Just over a week ago, it was reported that President Trump referred to Haiti and Africa as “sh**hole” countries, suggesting that immigrants from both places were undesirable. It seems timely to remember that thousands of Patriot soldiers of African descent from both America and Haiti helped the United States win its war of independence. Our nation’s founding owes a debt to Patriot soldiers from precisely these places dubbed by Trump as “sh**hole countries.”
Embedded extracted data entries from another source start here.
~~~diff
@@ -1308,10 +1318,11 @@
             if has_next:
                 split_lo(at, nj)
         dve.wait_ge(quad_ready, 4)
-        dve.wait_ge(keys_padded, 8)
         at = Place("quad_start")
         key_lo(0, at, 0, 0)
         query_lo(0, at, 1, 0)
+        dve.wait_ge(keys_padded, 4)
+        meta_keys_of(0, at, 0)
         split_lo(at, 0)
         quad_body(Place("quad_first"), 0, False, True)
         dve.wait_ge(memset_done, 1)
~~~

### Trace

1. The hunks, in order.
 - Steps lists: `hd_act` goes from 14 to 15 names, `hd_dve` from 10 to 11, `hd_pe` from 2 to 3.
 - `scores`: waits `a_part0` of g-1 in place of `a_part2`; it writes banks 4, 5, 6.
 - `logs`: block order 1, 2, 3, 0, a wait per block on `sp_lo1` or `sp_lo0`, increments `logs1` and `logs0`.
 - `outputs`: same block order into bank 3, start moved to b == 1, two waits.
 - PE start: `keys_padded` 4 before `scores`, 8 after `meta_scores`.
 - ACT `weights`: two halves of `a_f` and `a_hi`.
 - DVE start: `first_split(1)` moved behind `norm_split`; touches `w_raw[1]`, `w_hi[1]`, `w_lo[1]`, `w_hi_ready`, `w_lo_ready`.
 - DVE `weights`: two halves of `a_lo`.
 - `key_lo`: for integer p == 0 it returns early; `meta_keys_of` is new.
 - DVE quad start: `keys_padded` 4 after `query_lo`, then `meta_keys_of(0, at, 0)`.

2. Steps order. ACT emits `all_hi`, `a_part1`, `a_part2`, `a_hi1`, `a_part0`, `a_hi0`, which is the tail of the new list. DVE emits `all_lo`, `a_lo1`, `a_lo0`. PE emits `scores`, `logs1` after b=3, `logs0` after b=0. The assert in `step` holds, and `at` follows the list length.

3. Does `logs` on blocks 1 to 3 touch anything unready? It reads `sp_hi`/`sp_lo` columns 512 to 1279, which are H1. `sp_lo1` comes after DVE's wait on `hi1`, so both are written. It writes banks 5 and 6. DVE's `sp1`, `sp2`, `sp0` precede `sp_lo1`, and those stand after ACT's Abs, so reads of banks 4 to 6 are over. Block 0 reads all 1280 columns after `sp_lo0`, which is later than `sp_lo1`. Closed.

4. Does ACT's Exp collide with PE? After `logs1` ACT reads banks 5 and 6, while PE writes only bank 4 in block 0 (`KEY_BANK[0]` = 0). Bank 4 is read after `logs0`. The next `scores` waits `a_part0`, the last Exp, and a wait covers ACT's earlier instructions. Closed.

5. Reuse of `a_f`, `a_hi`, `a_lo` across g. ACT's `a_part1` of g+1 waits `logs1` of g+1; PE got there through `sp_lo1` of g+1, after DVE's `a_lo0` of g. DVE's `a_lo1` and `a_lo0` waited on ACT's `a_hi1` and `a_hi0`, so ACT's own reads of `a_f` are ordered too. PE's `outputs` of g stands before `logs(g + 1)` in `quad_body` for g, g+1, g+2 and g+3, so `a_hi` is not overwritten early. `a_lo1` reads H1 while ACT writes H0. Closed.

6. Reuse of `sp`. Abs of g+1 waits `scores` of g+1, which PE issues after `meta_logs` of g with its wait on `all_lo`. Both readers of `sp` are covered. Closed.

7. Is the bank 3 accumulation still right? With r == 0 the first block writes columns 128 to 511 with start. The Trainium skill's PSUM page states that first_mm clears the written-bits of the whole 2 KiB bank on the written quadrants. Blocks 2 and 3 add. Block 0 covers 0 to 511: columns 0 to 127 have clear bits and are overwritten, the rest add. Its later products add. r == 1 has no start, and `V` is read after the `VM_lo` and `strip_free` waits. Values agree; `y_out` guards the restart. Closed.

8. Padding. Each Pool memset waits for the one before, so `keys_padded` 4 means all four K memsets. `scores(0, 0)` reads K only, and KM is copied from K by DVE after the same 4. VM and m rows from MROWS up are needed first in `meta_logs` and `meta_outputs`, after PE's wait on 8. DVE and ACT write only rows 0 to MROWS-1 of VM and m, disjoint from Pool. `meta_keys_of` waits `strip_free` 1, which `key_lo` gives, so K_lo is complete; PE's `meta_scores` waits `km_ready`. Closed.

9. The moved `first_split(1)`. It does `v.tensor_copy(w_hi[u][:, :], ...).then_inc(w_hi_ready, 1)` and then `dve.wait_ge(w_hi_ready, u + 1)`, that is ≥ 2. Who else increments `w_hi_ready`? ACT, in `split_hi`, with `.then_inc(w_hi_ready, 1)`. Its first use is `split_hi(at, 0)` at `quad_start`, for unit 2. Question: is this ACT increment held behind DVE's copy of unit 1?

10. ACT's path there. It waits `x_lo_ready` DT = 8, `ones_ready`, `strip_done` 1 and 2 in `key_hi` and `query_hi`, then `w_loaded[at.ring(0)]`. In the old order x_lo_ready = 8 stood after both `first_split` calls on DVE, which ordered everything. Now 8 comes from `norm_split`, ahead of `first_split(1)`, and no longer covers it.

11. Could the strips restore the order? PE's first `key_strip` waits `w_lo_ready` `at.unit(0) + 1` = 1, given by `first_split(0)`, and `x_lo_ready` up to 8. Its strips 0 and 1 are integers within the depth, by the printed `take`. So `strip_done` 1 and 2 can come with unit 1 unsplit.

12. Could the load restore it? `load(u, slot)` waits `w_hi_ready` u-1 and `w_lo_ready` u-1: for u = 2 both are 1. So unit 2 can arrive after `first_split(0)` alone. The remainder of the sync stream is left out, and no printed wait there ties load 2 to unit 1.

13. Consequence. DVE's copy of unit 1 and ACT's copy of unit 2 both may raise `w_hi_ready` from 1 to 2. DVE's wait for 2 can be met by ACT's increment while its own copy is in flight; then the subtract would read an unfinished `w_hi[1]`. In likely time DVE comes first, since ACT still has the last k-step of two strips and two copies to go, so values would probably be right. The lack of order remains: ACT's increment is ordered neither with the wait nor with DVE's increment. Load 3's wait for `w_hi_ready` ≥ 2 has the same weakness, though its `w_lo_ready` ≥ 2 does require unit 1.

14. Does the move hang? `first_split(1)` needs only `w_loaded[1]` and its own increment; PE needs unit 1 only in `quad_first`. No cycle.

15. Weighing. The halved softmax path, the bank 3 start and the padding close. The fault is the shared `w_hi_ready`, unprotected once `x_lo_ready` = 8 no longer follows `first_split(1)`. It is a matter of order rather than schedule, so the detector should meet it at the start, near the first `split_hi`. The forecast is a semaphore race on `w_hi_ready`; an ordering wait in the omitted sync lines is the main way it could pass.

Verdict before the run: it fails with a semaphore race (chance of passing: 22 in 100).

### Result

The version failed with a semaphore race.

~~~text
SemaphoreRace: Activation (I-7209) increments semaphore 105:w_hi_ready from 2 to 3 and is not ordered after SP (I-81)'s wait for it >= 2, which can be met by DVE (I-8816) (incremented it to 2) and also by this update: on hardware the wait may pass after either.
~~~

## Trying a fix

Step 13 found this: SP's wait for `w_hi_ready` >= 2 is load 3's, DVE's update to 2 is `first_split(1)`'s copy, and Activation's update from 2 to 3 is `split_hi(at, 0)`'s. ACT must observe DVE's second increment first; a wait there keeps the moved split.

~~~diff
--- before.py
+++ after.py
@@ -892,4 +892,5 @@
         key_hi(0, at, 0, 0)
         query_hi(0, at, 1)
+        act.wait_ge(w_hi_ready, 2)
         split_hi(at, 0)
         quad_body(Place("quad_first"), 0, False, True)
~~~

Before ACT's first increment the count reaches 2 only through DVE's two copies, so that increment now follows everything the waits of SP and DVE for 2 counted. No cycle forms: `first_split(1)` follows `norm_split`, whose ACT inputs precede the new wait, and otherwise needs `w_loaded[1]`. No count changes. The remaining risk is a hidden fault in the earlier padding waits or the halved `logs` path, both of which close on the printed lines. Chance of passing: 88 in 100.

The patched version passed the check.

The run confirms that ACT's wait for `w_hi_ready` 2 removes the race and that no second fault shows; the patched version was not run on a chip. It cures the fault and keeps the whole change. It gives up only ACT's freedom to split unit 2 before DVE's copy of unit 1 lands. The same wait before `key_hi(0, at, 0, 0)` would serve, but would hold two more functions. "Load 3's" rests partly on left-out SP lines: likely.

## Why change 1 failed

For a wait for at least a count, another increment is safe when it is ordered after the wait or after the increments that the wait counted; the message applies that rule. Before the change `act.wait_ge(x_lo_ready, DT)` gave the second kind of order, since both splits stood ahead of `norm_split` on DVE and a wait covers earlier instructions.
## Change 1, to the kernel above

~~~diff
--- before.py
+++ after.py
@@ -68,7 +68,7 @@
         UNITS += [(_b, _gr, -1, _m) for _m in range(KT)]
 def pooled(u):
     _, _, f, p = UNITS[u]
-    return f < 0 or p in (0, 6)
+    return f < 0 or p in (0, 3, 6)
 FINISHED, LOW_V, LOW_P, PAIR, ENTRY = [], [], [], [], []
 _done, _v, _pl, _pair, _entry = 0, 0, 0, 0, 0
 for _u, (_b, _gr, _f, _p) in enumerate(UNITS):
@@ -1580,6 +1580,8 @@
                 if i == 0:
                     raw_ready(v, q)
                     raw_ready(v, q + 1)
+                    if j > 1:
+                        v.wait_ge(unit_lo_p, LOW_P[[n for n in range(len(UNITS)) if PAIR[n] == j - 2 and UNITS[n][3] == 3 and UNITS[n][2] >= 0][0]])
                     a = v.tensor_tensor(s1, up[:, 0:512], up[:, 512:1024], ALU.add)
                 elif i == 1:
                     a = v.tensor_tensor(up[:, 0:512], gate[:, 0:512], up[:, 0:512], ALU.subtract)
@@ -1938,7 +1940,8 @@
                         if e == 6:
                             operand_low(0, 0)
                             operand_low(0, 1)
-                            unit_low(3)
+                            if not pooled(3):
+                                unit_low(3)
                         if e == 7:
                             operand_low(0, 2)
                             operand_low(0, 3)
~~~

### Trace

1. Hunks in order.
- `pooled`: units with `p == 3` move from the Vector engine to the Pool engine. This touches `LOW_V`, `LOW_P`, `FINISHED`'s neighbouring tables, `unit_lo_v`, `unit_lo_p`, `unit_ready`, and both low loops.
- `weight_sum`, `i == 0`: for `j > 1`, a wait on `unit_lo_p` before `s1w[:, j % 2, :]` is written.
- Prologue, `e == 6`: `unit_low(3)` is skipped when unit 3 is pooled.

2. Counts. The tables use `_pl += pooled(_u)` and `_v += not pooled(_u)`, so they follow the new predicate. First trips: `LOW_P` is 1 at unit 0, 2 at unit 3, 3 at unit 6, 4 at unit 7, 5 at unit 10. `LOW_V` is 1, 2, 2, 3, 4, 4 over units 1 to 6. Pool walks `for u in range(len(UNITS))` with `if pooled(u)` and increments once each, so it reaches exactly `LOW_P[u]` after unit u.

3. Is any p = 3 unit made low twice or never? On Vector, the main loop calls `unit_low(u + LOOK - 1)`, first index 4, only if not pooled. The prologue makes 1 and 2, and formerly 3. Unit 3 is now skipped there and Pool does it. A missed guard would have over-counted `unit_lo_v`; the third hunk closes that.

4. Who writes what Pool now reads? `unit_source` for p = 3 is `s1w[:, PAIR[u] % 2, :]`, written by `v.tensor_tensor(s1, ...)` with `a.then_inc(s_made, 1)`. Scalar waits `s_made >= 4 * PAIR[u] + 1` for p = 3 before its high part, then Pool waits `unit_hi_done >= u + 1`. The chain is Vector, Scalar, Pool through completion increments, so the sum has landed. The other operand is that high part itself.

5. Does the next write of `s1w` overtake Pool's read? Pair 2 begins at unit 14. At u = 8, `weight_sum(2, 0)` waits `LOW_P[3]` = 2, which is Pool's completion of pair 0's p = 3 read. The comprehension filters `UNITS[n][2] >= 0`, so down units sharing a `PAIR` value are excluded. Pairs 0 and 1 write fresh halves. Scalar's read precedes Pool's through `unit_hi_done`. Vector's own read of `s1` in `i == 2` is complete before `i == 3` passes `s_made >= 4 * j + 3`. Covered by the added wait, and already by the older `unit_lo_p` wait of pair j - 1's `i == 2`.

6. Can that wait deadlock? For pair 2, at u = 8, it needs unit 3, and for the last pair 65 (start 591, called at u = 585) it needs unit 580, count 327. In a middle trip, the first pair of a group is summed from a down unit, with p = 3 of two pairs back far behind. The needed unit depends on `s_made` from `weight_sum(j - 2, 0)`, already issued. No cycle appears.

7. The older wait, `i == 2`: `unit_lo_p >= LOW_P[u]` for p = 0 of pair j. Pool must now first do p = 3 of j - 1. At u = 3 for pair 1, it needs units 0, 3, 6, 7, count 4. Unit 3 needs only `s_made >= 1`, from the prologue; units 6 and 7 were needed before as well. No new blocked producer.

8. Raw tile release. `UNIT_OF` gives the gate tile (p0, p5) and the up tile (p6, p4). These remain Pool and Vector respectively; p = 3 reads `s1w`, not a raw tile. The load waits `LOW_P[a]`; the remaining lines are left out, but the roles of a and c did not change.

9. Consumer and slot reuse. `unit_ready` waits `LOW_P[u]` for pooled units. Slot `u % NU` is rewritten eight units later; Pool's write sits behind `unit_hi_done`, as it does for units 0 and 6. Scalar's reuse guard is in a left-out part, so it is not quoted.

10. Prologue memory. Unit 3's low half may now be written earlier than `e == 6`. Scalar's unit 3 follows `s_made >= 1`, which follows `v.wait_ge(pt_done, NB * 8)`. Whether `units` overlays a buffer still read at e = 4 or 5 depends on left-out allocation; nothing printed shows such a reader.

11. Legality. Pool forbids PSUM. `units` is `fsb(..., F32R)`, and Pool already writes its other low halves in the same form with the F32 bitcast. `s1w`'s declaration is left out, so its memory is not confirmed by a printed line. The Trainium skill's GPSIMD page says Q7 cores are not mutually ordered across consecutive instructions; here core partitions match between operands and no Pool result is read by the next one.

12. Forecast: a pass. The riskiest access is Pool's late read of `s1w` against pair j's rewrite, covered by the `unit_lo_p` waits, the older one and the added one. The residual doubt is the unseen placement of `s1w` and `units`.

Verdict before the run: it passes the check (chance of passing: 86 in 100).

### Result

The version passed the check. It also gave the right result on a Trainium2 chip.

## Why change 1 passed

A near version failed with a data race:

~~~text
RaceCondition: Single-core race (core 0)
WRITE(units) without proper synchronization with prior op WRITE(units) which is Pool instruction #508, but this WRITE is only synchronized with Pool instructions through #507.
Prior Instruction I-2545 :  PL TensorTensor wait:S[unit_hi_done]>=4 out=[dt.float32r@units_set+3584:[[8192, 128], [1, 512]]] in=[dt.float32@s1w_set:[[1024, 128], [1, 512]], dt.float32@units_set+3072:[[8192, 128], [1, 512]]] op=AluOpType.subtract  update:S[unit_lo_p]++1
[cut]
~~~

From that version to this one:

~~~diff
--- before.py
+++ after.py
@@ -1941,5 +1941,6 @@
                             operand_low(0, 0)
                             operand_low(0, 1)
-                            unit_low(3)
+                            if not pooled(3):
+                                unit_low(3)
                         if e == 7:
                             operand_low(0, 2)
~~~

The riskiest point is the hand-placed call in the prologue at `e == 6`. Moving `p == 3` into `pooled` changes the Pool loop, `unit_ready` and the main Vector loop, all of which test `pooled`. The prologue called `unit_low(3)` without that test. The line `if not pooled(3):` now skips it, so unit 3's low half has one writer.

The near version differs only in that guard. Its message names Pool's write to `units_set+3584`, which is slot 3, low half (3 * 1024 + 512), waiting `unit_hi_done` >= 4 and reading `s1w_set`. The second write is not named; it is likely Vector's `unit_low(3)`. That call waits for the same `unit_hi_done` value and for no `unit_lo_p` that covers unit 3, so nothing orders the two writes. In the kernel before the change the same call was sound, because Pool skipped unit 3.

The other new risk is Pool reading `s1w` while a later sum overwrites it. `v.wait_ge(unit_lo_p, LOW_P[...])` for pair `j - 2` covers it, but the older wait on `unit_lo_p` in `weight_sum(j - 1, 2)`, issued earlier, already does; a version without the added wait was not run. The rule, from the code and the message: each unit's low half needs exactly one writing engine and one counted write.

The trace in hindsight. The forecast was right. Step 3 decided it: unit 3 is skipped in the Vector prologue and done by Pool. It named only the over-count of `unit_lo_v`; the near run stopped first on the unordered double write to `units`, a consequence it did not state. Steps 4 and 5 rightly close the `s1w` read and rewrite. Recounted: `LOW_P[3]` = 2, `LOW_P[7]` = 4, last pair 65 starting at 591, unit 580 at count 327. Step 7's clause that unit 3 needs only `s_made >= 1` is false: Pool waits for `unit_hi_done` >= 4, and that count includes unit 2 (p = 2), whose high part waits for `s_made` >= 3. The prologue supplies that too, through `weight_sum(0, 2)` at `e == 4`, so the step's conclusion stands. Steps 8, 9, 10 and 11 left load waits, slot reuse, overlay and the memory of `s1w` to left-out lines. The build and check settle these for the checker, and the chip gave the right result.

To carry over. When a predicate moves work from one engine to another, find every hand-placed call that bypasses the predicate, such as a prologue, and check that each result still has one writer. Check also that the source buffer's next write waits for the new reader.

And yet how much recognition — much less celebration — do these men get? The lack of common public knowledge about their contribution raises important points about people of African descent and collective American memory, particularly as manifested in museums and monuments. Civil War monuments were a political flashpoint last year, and seem poised to be equally controversial in 2018. But contested histories of race in America, of course, pre-date the Civil War by centuries. The Declaration of Independence itself embodies the paradoxical relationship between slavery and freedom that characterized the nation’s founding. The simple fact that the Declaration’s beautifully framed assertion that “all men are created equal” was an ideal elegantly penned by a slaveholder makes our national paradox all too clear. To fully engage with the complex and troubled histories of racism and slavery that frame our current political moment, we need to engage public debate not just around the legacies of the Civil War, but with the earlier history of the Revolution, too. The conversation about our collective national failure to come to terms with contested histories of race in the United States of America should not begin with the Civil War, but rather with the Revolution.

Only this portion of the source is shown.